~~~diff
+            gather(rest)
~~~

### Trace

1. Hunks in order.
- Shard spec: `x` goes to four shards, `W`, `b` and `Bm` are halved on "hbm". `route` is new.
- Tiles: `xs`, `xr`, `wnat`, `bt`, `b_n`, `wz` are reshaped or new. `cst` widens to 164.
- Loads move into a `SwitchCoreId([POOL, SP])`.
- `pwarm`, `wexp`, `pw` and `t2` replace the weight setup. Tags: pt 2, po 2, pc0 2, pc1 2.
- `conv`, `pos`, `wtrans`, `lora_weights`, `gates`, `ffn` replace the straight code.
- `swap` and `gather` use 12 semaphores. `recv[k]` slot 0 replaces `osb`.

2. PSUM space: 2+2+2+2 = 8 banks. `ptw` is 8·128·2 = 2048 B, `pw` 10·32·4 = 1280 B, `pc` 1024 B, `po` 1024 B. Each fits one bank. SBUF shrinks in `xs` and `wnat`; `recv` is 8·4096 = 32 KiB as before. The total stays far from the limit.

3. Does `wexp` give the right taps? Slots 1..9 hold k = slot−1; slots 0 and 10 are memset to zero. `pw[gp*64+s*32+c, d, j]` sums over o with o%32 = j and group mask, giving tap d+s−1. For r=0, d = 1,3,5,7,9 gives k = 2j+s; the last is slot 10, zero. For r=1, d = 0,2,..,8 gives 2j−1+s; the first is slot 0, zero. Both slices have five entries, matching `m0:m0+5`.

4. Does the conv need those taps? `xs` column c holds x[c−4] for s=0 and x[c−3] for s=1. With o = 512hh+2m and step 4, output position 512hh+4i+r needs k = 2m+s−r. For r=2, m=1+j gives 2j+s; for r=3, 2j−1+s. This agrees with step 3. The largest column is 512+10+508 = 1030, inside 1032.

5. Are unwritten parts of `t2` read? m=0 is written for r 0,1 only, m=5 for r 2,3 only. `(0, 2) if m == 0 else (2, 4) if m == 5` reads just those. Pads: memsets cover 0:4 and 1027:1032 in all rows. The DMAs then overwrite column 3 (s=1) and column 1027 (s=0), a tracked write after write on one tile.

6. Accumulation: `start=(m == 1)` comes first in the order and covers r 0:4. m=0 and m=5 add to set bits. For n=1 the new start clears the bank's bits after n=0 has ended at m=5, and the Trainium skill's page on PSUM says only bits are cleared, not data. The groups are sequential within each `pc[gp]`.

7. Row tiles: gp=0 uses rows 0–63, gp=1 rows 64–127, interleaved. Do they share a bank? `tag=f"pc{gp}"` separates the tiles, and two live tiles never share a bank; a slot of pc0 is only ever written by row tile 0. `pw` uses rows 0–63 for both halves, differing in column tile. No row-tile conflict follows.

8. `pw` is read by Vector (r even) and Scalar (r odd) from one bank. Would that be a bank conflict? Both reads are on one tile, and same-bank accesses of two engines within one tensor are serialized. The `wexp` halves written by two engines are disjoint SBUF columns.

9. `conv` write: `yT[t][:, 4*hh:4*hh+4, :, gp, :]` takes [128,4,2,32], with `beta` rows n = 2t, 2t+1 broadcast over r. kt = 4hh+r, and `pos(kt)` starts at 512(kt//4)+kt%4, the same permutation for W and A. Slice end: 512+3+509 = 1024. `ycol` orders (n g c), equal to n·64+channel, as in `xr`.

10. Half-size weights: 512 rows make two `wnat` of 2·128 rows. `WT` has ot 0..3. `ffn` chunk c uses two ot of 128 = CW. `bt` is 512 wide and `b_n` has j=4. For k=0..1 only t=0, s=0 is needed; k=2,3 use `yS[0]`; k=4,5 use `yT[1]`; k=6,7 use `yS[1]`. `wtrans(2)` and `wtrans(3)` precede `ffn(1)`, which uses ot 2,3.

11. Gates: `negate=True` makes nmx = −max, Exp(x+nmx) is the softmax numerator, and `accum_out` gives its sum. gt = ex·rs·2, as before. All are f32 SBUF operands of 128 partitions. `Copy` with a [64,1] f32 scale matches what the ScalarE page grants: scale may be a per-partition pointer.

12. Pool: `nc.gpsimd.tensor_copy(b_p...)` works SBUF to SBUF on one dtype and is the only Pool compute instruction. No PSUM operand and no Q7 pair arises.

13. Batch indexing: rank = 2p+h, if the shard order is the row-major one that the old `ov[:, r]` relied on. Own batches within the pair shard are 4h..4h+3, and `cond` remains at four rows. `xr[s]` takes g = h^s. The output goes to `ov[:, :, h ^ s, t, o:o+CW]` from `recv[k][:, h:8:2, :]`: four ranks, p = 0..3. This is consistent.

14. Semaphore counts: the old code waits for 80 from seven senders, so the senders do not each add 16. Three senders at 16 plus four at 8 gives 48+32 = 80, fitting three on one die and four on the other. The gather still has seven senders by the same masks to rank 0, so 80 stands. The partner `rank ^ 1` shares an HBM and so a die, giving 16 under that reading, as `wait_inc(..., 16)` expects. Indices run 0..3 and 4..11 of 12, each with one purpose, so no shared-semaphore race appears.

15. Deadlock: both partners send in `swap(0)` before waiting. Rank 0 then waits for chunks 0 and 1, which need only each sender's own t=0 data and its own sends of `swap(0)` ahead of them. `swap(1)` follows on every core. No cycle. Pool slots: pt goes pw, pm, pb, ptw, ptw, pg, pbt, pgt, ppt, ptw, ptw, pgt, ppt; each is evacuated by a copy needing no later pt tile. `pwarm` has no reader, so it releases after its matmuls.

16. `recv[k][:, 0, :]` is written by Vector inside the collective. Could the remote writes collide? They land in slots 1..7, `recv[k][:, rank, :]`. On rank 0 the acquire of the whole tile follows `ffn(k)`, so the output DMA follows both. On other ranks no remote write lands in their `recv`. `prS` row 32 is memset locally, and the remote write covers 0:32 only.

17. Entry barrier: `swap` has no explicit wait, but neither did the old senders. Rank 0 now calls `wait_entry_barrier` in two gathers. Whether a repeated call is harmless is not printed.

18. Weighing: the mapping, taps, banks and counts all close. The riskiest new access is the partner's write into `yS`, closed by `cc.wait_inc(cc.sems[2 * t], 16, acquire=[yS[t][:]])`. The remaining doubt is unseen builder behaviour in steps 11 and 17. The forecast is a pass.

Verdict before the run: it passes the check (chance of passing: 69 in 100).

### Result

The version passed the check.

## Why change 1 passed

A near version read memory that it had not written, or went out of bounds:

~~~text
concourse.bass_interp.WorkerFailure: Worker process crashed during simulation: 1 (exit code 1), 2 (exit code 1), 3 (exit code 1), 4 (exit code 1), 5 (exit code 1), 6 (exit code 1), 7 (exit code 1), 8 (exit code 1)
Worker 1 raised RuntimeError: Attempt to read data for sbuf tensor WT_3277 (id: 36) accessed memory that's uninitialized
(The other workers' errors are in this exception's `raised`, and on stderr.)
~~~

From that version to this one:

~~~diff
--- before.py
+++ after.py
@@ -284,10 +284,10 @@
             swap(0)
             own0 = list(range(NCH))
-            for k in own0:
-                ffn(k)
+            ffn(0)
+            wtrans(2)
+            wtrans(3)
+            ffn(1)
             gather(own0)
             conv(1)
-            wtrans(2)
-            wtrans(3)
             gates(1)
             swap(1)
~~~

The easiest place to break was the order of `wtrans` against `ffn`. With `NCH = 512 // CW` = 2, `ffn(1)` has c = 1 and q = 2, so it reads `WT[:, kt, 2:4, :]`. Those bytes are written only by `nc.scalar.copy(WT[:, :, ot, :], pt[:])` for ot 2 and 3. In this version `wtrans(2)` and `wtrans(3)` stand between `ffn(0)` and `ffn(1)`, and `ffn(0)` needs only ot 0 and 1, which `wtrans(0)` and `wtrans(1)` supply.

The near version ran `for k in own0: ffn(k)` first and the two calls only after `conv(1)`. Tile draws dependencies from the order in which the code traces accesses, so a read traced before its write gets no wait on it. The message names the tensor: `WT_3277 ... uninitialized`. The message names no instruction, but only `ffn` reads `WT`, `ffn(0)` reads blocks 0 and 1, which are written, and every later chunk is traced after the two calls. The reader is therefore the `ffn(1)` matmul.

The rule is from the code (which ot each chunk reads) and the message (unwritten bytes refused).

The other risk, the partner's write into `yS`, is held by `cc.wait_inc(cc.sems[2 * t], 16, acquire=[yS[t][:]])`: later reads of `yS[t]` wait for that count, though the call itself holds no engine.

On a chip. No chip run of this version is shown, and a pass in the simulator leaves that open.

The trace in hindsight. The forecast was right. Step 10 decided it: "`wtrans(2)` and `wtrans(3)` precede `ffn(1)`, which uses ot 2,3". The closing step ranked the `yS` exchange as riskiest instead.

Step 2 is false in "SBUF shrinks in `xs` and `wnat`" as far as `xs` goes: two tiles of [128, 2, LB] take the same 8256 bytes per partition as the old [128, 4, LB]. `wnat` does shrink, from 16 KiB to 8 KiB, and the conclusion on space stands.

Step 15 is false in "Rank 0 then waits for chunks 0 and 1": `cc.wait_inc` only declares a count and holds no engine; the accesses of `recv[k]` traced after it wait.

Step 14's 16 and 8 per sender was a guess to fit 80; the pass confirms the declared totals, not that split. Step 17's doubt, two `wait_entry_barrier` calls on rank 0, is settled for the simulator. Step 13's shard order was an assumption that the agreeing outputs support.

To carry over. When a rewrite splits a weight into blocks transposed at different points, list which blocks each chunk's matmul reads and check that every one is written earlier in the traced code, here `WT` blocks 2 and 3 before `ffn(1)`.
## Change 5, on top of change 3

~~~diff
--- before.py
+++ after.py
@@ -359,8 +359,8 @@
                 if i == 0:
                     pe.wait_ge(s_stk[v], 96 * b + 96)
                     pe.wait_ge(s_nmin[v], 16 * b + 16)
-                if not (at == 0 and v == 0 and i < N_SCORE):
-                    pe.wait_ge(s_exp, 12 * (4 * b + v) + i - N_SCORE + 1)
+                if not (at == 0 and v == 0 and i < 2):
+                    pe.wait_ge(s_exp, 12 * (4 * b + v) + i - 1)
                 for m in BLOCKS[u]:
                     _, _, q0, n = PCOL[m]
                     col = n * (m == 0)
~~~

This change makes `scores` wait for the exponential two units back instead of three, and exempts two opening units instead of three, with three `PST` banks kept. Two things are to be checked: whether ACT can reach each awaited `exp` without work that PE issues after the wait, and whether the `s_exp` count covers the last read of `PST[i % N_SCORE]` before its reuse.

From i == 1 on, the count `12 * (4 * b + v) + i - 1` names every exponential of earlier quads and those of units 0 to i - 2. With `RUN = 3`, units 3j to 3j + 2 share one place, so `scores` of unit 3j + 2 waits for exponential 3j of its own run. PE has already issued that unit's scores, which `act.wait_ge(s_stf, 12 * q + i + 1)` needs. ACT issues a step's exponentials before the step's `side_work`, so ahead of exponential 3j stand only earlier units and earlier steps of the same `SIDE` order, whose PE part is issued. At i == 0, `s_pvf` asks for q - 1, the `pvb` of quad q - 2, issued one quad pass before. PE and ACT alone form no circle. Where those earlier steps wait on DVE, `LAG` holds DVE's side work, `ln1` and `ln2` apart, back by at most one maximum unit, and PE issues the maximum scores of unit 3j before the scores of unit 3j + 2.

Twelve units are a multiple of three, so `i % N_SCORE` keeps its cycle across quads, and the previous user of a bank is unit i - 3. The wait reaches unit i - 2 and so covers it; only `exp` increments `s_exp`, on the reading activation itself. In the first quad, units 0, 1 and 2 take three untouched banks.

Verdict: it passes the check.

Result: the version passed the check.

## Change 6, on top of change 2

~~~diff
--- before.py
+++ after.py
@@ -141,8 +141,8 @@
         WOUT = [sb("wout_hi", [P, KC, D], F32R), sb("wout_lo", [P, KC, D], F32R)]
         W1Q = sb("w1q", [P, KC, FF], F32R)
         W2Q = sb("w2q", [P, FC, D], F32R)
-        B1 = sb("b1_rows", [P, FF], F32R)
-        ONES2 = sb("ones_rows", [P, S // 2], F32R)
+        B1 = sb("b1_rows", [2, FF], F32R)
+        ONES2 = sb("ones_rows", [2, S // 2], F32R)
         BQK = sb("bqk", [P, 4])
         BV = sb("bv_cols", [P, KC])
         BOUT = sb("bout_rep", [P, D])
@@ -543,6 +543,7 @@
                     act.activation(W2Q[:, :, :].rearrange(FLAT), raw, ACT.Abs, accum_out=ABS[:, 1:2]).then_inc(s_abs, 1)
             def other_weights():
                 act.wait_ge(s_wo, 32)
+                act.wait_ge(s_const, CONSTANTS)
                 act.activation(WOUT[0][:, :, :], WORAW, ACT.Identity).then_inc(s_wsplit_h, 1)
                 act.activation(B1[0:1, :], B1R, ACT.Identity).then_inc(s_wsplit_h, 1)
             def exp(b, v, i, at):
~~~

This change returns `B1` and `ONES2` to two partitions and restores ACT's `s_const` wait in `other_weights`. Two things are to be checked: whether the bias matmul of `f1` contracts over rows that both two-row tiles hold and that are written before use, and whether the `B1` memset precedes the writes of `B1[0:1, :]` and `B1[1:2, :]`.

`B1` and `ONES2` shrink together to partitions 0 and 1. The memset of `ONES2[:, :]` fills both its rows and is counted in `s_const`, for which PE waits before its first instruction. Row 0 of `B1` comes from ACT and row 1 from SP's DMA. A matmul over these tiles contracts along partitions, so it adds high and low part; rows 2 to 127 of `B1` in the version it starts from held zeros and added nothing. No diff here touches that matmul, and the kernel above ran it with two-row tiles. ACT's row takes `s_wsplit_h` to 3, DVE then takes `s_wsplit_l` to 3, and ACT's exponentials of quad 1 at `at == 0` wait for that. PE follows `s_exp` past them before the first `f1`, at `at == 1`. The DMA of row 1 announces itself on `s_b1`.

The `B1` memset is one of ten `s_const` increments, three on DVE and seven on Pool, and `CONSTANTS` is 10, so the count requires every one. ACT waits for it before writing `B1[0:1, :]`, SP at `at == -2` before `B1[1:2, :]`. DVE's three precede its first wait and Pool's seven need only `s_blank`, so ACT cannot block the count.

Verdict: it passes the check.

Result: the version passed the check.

* _WORK TO BE COMPLETED_: Tell how many lines in the material hold the word "counts". Reply with the number only.

* _ANSWER FOR THIS EXERCISE_: 2